• [Input for this task]
Segment Open
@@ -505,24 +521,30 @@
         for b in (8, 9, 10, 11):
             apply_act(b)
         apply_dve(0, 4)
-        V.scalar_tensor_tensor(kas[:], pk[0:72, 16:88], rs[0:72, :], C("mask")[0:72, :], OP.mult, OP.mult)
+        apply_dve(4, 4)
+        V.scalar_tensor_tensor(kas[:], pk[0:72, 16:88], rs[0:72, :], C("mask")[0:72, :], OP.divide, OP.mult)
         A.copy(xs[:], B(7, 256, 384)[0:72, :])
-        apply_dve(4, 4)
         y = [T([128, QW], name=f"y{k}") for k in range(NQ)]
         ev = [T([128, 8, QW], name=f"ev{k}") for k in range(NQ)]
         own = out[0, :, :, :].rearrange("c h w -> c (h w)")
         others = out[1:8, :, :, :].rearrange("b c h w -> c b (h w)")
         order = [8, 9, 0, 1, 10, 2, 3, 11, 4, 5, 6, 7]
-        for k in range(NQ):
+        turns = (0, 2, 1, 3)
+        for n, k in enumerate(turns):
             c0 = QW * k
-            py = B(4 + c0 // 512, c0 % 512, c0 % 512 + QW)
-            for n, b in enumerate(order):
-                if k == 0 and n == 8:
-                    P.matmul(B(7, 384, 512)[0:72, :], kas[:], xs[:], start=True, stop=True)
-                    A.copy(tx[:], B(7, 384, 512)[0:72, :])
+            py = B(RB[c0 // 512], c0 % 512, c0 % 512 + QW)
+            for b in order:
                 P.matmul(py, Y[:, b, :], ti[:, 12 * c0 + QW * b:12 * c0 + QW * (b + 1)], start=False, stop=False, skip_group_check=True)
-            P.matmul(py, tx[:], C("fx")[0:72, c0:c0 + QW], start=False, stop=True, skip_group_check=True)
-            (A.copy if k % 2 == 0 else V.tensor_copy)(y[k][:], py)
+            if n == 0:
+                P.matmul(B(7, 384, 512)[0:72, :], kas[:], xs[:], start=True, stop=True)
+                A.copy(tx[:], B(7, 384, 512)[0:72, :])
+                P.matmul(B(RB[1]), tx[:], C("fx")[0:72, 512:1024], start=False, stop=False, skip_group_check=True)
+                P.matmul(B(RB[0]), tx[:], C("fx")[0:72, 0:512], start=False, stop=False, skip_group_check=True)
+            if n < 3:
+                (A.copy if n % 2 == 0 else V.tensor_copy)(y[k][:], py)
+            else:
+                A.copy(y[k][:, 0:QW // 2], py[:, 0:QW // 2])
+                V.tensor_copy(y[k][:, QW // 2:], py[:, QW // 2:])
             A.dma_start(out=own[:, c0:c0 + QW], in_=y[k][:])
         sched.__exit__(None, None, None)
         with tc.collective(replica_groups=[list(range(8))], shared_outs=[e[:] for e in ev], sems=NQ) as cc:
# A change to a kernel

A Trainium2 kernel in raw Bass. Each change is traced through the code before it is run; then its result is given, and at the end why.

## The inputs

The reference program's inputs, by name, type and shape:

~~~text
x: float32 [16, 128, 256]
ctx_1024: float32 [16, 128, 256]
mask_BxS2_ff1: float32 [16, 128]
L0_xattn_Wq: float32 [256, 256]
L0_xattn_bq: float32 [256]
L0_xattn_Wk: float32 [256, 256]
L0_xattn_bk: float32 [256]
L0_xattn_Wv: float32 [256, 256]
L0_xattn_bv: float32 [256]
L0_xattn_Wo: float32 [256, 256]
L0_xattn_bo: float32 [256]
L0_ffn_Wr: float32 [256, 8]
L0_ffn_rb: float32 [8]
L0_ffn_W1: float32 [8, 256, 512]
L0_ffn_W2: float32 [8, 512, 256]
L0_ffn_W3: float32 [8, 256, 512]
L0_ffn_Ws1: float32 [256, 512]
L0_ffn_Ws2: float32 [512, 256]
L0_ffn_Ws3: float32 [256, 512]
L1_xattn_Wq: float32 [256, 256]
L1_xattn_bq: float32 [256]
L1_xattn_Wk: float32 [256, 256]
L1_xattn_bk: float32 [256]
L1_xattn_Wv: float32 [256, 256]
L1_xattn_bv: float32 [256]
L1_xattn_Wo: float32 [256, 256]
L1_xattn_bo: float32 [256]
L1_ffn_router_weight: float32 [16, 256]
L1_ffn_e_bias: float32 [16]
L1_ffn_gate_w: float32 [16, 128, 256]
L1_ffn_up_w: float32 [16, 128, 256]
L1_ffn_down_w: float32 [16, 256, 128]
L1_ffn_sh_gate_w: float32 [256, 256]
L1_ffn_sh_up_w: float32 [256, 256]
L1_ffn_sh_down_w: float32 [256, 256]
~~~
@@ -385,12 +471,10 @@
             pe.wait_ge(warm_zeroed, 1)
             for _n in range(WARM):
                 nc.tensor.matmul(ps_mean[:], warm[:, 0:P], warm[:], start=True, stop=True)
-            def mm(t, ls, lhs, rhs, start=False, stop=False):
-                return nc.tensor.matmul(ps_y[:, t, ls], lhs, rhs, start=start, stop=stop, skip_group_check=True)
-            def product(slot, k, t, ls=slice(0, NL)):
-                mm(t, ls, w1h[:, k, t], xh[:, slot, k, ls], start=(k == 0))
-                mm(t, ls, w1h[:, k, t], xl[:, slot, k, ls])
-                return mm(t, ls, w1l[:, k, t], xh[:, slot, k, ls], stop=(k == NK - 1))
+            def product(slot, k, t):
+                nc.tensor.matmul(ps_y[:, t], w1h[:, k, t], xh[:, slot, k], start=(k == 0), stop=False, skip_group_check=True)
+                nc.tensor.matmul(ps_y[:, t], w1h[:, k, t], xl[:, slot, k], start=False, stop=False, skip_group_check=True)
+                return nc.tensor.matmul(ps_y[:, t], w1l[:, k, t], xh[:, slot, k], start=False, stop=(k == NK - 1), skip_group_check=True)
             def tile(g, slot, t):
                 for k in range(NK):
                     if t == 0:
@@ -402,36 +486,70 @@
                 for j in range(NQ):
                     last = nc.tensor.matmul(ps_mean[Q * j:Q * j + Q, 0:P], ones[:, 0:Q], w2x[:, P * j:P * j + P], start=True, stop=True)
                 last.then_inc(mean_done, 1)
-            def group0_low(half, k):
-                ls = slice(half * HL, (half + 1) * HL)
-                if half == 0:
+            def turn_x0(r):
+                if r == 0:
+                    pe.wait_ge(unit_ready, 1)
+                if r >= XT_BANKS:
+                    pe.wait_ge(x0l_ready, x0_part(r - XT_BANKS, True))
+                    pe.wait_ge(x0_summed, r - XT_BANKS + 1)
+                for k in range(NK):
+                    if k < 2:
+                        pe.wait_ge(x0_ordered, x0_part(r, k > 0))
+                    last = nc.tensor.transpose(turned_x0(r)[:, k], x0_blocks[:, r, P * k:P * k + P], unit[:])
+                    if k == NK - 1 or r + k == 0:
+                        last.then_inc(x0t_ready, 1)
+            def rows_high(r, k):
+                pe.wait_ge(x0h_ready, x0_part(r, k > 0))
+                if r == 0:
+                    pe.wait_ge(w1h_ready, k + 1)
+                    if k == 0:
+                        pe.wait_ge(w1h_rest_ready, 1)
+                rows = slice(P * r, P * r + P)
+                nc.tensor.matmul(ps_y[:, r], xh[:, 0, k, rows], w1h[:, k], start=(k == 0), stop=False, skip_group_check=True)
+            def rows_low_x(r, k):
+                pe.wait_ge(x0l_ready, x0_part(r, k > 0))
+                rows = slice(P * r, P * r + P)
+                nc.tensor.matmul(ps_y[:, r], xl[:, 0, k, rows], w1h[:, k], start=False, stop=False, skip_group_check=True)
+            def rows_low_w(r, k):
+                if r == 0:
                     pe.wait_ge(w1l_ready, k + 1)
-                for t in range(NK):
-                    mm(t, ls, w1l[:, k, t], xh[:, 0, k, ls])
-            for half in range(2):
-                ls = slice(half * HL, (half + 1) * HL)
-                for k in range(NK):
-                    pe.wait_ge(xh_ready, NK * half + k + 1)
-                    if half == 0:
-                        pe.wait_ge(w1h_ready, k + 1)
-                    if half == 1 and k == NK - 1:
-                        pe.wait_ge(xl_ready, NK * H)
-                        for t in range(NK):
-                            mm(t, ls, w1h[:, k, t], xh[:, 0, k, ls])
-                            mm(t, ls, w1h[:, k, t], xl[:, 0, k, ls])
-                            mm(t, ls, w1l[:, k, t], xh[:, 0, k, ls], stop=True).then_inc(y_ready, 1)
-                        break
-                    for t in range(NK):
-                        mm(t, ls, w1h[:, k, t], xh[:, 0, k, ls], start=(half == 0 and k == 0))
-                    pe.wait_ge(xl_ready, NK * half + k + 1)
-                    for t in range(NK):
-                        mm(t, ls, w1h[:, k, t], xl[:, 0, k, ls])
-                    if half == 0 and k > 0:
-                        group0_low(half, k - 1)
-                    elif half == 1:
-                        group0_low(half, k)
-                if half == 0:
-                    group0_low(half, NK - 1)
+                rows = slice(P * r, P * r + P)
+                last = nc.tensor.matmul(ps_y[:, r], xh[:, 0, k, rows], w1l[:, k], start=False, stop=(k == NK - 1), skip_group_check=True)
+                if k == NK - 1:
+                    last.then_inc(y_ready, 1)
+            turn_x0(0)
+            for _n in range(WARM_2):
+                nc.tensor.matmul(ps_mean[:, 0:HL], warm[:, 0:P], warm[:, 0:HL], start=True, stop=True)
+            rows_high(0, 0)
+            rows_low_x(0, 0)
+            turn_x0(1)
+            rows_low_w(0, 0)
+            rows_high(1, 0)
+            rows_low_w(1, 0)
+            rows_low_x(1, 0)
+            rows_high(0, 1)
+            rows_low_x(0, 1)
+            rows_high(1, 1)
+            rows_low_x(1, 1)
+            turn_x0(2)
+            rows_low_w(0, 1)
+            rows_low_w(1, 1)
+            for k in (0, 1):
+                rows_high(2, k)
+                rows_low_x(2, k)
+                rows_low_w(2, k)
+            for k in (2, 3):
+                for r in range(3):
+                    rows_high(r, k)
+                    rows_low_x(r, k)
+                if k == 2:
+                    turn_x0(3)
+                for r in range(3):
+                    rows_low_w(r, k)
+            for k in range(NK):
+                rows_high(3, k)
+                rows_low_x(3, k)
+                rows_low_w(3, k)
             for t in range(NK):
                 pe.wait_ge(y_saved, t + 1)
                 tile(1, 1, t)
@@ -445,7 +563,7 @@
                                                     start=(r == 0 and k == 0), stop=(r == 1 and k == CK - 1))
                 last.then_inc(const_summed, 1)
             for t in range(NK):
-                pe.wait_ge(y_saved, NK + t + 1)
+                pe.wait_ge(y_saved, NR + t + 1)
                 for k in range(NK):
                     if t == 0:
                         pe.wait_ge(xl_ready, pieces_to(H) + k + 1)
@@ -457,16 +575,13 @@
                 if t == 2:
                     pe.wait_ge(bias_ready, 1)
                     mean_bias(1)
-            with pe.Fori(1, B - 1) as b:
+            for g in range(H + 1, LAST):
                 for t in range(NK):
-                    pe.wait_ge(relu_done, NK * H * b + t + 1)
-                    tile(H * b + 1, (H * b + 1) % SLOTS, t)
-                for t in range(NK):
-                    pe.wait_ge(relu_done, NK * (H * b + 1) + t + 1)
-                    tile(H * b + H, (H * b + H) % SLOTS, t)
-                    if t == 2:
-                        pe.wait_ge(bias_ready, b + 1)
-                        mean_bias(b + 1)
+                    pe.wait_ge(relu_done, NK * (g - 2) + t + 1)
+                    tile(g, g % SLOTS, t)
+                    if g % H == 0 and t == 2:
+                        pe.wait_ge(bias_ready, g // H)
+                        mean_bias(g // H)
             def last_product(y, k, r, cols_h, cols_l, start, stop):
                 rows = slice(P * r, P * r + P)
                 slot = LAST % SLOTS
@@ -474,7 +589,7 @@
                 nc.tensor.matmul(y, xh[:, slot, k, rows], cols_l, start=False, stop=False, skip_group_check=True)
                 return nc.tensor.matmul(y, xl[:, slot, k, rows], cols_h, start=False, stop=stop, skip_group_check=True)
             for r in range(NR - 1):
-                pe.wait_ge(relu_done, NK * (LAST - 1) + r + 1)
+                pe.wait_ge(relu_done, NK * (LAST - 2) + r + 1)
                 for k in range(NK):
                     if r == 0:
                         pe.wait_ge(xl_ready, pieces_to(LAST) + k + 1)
Segment Closed
Segment Open
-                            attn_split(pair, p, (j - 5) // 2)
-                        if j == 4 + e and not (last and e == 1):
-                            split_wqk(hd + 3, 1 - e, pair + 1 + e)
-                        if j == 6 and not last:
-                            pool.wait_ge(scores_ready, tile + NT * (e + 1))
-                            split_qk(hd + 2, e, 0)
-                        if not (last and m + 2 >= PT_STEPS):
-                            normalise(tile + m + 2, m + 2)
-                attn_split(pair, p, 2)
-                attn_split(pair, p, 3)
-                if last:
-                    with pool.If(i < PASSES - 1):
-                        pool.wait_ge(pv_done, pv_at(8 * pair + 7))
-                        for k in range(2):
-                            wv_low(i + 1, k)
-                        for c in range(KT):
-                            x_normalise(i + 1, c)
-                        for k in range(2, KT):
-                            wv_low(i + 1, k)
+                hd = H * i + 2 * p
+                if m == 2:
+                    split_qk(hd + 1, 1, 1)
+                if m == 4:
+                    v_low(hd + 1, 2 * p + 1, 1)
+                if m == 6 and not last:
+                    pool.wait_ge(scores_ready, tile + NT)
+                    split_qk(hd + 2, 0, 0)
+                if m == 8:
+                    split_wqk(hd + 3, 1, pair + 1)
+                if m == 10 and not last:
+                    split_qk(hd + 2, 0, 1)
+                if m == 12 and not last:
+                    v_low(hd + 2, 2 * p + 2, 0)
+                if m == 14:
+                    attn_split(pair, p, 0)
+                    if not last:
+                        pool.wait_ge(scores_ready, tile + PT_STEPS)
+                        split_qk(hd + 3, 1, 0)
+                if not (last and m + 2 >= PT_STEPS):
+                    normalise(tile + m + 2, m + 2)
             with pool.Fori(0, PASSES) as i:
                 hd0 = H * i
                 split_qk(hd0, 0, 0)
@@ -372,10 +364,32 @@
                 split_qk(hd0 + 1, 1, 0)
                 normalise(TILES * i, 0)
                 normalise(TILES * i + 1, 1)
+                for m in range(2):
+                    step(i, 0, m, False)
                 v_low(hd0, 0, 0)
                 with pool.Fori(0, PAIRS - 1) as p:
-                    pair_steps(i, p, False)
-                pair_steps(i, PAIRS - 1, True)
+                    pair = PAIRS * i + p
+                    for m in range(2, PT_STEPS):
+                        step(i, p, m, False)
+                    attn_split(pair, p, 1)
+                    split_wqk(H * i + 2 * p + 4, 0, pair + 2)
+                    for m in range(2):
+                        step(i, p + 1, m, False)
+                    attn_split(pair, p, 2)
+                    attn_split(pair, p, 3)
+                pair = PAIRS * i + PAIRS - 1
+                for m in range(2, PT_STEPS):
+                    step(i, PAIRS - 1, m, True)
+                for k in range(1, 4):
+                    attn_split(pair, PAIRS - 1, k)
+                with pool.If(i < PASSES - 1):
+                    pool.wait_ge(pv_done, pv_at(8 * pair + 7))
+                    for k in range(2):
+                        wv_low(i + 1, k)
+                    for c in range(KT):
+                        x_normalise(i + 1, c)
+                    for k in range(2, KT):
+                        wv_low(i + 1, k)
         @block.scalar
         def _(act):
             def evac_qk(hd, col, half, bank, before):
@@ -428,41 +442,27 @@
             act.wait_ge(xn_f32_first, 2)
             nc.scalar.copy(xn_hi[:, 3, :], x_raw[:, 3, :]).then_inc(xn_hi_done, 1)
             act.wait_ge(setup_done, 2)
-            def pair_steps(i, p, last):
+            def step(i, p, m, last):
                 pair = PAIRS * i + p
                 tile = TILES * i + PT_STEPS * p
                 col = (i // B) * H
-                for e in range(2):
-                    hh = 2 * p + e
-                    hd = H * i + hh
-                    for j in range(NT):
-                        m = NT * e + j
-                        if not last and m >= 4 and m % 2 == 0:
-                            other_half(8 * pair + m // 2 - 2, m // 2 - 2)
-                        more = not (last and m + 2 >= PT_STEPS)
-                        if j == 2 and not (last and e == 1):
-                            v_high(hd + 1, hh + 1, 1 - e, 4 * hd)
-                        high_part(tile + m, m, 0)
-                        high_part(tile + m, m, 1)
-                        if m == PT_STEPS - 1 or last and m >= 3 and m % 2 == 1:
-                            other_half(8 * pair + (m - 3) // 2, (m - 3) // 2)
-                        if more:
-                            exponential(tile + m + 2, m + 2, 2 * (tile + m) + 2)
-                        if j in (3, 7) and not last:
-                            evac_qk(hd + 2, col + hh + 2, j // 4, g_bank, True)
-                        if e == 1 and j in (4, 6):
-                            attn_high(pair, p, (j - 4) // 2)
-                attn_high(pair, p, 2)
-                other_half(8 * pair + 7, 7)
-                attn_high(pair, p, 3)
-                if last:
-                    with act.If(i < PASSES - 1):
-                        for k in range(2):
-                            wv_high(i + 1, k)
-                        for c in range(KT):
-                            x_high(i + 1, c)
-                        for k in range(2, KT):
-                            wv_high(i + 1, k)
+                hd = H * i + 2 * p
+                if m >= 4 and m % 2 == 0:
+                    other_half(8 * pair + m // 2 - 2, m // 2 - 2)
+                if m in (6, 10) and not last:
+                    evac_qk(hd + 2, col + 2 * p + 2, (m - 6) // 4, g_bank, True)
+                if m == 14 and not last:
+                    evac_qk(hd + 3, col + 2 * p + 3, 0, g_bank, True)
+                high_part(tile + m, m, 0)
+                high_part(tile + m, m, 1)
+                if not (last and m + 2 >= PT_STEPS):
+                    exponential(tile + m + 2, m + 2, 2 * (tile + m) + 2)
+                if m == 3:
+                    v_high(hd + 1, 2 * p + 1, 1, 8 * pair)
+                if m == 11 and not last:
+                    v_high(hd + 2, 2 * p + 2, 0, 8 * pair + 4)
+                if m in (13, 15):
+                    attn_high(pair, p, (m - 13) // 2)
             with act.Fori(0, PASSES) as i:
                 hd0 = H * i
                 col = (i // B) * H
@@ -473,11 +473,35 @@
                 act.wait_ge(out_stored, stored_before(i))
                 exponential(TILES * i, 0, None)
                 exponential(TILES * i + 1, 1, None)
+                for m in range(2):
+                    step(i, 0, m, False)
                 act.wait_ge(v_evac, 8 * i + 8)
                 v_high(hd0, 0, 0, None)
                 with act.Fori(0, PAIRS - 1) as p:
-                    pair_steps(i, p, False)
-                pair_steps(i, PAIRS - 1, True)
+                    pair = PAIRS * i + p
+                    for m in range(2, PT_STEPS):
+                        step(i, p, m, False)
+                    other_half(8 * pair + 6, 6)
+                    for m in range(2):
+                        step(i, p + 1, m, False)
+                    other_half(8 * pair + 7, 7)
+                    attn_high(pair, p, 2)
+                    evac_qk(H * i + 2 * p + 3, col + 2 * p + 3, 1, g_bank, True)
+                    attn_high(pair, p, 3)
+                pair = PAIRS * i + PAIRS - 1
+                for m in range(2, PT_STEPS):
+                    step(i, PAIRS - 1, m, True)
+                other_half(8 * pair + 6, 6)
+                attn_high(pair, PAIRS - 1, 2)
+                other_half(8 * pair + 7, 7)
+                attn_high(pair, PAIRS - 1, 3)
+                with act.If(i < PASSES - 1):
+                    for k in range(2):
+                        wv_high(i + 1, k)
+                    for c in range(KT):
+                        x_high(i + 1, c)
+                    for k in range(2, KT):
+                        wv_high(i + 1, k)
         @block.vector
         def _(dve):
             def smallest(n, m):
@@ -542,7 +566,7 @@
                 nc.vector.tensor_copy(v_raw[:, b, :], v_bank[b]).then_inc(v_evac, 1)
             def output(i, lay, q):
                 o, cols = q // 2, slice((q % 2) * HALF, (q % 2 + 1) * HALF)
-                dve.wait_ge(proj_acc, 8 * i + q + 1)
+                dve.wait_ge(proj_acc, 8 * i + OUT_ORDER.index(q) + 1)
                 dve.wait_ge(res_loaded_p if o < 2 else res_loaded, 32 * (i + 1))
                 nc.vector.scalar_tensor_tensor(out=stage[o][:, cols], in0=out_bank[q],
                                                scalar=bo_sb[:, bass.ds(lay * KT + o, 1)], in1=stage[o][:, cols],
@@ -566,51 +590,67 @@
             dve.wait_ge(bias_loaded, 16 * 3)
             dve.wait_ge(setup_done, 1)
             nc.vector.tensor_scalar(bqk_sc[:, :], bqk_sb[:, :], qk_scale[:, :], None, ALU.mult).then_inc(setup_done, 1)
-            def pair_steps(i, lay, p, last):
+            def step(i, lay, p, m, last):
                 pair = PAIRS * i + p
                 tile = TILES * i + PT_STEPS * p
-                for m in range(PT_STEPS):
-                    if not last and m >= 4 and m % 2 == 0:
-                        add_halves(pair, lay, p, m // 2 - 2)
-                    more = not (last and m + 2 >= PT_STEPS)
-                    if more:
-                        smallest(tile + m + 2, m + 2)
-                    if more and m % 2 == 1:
Segment Closed
Segment Open
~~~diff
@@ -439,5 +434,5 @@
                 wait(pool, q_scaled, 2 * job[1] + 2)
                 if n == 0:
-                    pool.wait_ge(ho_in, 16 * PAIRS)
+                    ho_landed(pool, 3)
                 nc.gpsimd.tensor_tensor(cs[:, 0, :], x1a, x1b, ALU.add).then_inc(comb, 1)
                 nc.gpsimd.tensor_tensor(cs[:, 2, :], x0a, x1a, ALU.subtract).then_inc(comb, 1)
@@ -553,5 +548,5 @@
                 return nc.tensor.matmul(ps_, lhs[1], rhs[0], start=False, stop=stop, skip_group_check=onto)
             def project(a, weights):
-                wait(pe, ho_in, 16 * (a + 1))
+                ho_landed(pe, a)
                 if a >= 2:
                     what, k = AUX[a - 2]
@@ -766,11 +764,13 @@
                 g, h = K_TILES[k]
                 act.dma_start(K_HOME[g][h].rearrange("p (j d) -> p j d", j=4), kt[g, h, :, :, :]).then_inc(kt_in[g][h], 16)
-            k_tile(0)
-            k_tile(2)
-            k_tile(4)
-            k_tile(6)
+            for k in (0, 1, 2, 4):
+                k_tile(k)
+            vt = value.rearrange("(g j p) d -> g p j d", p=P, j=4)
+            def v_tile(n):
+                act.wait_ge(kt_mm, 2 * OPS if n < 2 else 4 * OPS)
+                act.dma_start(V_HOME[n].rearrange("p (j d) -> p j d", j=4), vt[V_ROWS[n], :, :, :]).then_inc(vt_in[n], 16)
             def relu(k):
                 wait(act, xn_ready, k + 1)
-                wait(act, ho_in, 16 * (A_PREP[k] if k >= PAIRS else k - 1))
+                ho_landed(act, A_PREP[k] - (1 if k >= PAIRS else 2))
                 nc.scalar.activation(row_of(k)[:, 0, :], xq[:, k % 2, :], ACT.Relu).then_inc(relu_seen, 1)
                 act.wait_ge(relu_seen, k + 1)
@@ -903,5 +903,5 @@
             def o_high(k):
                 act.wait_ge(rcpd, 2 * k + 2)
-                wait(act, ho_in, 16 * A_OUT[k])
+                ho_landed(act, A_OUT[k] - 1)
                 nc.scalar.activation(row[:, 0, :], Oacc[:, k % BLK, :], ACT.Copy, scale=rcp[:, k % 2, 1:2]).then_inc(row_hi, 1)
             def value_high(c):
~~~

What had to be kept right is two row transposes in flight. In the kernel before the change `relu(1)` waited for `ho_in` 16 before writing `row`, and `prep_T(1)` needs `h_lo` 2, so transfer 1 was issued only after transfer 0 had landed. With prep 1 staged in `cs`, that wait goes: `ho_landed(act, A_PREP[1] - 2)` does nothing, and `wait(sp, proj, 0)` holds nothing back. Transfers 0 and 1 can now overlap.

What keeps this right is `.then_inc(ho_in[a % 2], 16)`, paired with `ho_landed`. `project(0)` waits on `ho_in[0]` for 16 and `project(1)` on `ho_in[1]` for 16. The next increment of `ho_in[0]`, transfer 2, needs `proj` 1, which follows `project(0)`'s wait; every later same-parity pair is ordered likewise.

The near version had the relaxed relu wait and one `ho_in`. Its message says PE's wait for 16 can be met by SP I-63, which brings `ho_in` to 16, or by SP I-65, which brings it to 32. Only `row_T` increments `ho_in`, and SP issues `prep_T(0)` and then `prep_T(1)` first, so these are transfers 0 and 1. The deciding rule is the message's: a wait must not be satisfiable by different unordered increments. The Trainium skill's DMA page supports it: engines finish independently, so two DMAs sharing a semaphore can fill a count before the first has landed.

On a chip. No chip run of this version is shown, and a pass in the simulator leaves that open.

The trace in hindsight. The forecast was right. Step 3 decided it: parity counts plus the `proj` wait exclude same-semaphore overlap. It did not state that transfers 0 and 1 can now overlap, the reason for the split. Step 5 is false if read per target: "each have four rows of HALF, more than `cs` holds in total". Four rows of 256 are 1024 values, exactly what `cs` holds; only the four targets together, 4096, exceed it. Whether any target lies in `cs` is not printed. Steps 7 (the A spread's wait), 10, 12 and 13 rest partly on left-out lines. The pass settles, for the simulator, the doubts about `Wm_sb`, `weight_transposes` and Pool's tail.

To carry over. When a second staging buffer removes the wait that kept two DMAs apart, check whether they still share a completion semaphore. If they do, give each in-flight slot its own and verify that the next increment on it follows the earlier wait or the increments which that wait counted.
Segment Closed
• [Task to complete]
Look above for the line with "On a chip. No" and the line with "To carry over.". Write out those two lines and all the lines between them, exactly, and no others.

• [Exercise solution]
On a chip. No chip run of this version is shown, and a pass in the simulator leaves that open.

The trace in hindsight. The forecast was right. Step 3 decided it: parity counts plus the `proj` wait exclude same-semaphore overlap. It did not state that transfers 0 and 1 can now overlap, the reason for the split. Step 5 is false if read per target: "each have four rows of HALF, more than `cs` holds in total". Four rows of 256 are 1024 values, exactly what `cs` holds; only the four targets together, 4096, exceed it. Whether any target lies in `cs` is not printed. Steps 7 (the A spread's wait), 10, 12 and 13 rest partly on left-out lines. The pass settles, for the simulator, the doubts about `Wm_sb`, `weight_transposes` and Pool's tail.

To carry over. When a second staging buffer removes the wait that kept two DMAs apart, check whether they still share a completion semaphore. If they do, give each in-flight slot its own and verify that the next increment on it follows the earlier wait or the increments which that wait counted.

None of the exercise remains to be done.